We live in a faster, more competitive world than he did.
When Jethro Tull wrote about the rotation of crops, many farmers continued to do things in the old way. Over time, though, the yields don’t lie. You don’t have to like the idea, but you can see that it works.
Results show up. They’re easy to see, easy to measure and they persist.
The bridge falls down or it doesn’t. Market share goes up or it doesn’t.
We can view results as a threat, or see them as an opportunity. It depends on whether we’re defending a little-understood status quo or seeking to make things work better.
Results don’t care about our explanation. We need a useful explanation if we’re going to improve, but denying the results doesn’t change them.
As the world has become ever more filled with results, it has crowded out each individual’s personal narrative of how the world works. Particularly in times of change and negative outcomes, this can cause a lot of distress.
Our narrative is ours, and it informs who we are and the story we tell ourselves.
Beliefs are powerful. They’re personal. They can have a significant impact on the way we engage with ourselves and others.
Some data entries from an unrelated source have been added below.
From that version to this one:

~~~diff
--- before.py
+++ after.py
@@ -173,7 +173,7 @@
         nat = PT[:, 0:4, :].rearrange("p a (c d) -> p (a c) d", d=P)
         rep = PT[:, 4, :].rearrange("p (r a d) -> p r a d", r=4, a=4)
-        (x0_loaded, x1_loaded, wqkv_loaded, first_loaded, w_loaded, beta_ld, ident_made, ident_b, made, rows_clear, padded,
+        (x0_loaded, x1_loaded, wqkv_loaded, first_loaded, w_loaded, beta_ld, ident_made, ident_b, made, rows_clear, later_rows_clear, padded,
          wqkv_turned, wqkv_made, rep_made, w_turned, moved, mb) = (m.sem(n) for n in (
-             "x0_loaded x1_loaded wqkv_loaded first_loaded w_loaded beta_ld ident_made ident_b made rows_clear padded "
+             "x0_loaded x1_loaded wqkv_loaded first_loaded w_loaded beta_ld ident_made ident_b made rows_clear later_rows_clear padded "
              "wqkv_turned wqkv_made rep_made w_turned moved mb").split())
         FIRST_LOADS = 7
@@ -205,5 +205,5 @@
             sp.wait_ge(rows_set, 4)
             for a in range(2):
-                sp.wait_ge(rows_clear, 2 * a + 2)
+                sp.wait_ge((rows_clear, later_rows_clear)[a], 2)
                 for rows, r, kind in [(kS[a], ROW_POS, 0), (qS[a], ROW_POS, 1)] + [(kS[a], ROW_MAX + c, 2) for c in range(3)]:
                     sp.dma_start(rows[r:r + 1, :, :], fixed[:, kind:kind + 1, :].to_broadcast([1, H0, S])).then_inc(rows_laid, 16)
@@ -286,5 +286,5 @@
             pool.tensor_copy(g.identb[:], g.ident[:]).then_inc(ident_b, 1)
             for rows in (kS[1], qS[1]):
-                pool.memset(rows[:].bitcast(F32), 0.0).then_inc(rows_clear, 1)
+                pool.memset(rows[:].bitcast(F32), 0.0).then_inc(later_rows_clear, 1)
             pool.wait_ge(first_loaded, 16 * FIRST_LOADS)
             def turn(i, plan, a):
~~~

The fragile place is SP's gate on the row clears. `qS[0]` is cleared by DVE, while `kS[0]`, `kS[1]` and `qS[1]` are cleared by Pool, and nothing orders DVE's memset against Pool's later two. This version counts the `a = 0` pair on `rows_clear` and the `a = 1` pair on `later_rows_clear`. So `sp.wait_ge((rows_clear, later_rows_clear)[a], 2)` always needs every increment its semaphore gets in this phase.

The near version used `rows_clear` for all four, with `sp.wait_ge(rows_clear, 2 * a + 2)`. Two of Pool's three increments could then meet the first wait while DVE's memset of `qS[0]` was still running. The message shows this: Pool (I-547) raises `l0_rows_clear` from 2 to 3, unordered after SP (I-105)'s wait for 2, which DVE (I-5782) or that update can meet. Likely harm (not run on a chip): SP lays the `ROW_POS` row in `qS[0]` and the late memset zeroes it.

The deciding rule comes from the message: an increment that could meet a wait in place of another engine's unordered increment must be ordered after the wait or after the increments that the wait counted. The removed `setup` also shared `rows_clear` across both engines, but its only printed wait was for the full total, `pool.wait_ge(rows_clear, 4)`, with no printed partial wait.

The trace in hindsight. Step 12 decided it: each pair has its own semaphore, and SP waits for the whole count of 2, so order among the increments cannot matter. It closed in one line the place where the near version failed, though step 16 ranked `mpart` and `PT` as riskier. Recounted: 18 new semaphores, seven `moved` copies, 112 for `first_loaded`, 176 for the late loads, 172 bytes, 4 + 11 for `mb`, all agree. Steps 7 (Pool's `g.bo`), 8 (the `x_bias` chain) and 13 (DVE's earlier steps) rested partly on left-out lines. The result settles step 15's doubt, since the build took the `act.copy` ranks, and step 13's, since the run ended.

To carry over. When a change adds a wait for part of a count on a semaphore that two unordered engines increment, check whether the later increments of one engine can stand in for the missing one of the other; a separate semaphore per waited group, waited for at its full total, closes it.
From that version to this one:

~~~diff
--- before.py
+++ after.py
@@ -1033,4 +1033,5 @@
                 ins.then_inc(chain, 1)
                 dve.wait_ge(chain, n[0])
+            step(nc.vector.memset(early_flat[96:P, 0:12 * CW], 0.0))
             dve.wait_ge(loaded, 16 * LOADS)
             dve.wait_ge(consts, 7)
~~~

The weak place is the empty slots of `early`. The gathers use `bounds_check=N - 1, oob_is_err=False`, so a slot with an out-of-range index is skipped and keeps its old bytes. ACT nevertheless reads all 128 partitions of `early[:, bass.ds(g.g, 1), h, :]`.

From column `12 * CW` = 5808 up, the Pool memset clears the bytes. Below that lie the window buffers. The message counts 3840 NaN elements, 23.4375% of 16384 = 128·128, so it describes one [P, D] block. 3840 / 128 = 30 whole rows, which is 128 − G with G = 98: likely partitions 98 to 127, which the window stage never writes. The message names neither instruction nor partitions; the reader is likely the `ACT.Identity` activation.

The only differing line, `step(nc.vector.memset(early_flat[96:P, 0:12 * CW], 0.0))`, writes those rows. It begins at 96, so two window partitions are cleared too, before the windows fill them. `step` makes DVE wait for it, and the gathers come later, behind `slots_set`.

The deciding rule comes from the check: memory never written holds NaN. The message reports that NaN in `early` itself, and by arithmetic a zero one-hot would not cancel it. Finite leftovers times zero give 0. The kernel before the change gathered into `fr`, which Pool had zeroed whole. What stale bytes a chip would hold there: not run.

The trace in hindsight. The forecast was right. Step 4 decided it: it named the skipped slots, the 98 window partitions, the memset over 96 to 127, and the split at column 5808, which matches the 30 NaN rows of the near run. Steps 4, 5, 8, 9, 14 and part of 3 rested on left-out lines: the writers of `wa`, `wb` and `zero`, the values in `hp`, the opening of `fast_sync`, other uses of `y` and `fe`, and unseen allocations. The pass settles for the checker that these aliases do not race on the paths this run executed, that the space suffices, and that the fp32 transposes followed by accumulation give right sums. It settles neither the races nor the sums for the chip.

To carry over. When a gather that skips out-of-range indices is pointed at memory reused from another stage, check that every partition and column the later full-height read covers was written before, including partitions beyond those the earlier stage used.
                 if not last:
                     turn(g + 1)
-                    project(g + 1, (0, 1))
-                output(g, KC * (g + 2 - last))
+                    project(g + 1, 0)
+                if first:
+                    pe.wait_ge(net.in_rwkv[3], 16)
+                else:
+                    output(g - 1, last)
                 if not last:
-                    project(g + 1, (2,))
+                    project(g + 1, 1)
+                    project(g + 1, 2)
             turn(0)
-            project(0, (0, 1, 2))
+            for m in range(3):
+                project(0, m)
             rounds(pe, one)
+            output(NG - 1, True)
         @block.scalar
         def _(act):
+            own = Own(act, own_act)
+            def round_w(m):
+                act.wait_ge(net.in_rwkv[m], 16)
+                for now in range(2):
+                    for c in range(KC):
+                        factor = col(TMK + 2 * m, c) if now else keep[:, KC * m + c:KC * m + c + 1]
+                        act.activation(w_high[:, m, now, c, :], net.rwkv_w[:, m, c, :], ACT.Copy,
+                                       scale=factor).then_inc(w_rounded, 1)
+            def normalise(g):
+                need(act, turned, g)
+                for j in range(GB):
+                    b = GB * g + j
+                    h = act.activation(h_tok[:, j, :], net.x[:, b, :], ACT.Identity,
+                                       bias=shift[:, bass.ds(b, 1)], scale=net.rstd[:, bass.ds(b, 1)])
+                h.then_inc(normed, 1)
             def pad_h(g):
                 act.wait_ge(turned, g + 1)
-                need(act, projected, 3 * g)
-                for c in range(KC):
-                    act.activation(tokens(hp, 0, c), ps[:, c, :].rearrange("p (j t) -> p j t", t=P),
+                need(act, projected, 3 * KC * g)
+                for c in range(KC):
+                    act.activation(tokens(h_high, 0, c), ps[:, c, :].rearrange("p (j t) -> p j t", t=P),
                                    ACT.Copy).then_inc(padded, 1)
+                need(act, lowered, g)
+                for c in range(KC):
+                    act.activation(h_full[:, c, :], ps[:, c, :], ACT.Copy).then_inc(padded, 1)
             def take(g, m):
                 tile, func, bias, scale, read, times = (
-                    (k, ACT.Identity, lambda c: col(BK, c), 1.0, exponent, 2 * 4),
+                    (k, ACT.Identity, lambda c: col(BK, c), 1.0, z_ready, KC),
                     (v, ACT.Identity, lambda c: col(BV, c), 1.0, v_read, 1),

But results are universal and concrete, and no matter how much we’d like them to go away, there they are.
When people talk about how modernity has changed humanity, they often overlook the fundamental impact that results have had. Competitive environments create more results, at greater speed, and those results compound over time.
We still need a narrative and we still need our individual outlook. But over the last century, we’ve had to make more and more room for the systems that create results. Our shared reality demands it.